Uber would not exist without Travis Kalanick.

He wasn't the one to come up with the idea for it or even its first CEO. But there's no doubt that Kalanick was the one to take the company from a seed of an idea for a car service and to craft it into the most valuable private technology "startup" — if you can even call it that — that it is today.

Often, that meant springing into battle against whatever stood in the company's way, whether it was the "a**hole named taxi," as Kalanick once referred to his foes in the taxi industry, or the city regulators that have tried to block his business at every turn.

Kalanick's aggression, dedication, and scrappiness built Uber. But now those same traits threaten to tear it down.

In the last week alone, Uber was the subject of a former engineer's high-profile allegations of sexual harassment and a subsequent New York Times investigation detailing a litany of ugly behavior. The company was publicly rebuked by one of its most famous investors, and then accused of using stolen technology, and sued, by another big investor.

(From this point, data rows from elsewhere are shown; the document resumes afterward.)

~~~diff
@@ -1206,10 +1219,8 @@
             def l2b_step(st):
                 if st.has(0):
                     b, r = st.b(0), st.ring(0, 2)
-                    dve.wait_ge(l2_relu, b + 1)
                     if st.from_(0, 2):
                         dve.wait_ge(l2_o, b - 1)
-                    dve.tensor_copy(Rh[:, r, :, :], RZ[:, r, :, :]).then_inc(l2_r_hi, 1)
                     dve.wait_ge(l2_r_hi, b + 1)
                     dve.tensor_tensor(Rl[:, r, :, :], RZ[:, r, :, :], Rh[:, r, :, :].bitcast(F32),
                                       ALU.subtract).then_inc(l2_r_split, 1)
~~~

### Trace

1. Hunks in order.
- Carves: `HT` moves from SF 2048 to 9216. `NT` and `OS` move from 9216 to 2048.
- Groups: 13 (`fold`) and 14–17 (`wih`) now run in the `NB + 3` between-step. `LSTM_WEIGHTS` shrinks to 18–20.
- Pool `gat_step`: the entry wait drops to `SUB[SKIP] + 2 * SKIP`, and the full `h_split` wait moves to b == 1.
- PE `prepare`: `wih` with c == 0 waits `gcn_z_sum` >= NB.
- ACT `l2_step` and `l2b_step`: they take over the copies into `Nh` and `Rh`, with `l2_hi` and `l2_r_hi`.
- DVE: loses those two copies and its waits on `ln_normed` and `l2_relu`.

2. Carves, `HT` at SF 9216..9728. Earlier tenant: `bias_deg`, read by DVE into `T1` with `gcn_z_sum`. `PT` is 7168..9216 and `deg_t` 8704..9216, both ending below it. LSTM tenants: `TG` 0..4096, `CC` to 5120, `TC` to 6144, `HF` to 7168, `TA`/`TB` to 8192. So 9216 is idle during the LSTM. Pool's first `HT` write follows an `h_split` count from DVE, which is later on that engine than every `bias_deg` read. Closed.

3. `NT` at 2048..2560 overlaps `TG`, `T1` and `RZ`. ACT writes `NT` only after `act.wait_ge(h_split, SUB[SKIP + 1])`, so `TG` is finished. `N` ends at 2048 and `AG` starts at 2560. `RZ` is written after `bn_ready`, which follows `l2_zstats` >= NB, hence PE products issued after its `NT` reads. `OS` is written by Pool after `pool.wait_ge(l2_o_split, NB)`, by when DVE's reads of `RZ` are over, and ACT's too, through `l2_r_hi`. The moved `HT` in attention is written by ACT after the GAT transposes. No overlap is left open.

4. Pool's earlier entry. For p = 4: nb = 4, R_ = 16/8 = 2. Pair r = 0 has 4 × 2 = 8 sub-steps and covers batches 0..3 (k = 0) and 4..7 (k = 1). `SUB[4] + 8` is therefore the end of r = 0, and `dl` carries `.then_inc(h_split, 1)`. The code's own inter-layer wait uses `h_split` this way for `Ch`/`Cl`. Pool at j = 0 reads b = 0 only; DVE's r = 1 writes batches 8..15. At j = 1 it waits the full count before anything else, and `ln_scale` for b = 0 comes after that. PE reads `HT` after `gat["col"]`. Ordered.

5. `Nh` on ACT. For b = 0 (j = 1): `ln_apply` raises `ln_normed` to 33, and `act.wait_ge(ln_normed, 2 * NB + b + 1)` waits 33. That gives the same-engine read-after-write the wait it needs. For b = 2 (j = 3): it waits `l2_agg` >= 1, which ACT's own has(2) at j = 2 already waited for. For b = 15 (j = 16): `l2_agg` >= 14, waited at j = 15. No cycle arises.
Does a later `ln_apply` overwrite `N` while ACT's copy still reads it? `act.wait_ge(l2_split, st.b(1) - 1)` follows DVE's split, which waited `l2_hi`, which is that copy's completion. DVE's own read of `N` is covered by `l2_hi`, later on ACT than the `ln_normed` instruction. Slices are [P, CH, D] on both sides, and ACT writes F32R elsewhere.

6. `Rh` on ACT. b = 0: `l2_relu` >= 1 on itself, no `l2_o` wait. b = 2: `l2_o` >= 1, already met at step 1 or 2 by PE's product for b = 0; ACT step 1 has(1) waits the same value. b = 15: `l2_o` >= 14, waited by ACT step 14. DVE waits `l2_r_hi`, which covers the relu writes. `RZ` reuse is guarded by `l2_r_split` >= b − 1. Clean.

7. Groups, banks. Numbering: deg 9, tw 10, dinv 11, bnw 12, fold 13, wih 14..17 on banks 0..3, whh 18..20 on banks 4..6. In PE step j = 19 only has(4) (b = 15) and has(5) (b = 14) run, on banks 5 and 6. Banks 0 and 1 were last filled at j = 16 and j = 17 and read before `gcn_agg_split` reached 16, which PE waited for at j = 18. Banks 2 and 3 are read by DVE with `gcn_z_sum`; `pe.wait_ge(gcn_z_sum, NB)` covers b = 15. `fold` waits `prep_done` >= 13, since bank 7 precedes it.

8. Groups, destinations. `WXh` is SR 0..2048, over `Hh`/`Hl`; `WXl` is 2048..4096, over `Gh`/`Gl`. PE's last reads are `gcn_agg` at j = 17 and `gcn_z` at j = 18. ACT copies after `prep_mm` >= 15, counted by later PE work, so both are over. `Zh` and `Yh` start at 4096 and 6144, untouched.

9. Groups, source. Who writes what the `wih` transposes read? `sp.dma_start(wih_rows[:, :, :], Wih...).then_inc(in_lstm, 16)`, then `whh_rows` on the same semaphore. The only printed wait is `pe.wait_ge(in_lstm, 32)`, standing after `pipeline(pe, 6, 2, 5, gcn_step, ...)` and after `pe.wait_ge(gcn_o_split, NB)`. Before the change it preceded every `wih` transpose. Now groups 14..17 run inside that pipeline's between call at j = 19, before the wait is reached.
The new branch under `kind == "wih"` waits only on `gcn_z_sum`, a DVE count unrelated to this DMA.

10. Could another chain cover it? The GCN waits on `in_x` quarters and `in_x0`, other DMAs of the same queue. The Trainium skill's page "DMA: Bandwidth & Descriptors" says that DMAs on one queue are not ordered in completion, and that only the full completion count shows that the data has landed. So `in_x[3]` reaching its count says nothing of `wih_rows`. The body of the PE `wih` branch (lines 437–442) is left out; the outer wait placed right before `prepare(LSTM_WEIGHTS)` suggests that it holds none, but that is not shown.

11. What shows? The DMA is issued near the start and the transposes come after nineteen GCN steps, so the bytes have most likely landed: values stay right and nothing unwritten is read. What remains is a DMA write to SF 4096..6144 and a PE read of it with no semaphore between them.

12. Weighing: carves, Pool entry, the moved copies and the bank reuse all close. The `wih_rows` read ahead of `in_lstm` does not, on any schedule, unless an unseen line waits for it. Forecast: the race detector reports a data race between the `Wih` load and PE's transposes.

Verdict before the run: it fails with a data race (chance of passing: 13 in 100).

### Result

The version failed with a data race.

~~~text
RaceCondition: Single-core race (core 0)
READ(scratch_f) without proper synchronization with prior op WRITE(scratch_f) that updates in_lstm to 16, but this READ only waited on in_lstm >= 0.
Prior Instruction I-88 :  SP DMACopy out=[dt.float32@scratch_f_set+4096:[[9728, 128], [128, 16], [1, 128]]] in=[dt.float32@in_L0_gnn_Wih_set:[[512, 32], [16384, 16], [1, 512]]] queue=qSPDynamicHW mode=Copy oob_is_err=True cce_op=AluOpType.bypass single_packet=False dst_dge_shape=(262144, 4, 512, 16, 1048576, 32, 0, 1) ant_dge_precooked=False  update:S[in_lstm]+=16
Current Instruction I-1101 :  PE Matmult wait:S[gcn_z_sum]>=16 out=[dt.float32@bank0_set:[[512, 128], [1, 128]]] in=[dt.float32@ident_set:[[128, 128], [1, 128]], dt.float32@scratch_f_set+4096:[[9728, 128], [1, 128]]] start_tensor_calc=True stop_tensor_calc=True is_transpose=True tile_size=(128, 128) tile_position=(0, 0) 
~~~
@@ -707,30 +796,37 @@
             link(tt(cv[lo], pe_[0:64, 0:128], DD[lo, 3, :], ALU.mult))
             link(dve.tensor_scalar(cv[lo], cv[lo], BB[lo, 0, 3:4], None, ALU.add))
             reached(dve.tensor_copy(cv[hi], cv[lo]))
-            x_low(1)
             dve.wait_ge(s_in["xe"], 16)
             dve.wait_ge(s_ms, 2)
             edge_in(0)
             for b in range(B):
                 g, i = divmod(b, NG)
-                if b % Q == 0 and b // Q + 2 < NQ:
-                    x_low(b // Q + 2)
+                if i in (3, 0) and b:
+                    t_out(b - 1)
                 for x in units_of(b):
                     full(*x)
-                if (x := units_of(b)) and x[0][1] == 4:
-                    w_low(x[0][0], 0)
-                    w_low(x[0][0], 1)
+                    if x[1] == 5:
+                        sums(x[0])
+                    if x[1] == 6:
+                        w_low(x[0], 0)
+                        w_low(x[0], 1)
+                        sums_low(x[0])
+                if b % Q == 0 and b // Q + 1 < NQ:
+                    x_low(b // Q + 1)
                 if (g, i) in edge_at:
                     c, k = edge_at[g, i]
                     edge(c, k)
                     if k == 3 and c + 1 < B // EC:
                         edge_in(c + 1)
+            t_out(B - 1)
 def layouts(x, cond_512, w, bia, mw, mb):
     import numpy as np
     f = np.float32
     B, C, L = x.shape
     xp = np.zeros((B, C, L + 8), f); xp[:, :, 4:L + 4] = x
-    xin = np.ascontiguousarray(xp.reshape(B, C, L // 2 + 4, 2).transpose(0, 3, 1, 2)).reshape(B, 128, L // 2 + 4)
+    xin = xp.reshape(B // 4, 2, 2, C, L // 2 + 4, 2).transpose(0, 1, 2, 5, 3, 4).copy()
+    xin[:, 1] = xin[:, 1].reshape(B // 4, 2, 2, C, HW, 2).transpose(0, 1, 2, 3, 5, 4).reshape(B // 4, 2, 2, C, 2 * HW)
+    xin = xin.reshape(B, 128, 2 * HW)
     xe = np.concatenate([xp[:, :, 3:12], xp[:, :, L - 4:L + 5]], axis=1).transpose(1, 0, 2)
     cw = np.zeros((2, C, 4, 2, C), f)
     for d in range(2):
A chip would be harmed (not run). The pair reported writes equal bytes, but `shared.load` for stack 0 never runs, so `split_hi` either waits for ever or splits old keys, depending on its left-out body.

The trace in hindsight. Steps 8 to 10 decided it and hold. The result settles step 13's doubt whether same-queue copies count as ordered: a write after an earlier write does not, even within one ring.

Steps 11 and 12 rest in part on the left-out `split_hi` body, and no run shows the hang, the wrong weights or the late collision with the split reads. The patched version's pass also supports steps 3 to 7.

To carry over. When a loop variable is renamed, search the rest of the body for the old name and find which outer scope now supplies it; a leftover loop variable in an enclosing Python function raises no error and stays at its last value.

That's a bad week for any company, but for Uber the string of challenges has exposed a dangerous reality that threatens to derail the $69 billion company's path to an IPO: The company no longer enjoys the benefit of the doubt from many of its customers, the media or the general public.

Given the fractured state of the company's reputation, this could well be the tipping point

A big reason for that is because of the reputation it's earned over the years under Kalanick's leadership, and some observers now believe any resolution to Uber's current crisis will have to involve a change with the 40-year-old Kalanick.

"If I were on the board, I would find a way to get rid of him," said Michael Barnett, a business and management professor at Rutgers University. That may not be a realistic scenario in the eyes of many industry insiders, but it's clear that the company has to make some kind of change if it wants to regain the credibility it needs for the business to continue to thrive.

A compounding crisis

This isn't the first time Uber's faced a string of corporate public relations disasters, but it's the first time it's brought the company to a tipping point.

Twice in the last month the company has had to update the automated messages it sends users when they delete their accounts, appending special entreaties asking for forgiveness. The first was during the #DeleteUber movement when more than 200,000 people deleted their accounts in a weekend — an uptick so dramatic that Uber had to build an entirely new system to handle it. This past week, Uber had to update the message again to tell users just how badly it was hurting in wake of the accusations of a sexist work culture at the company.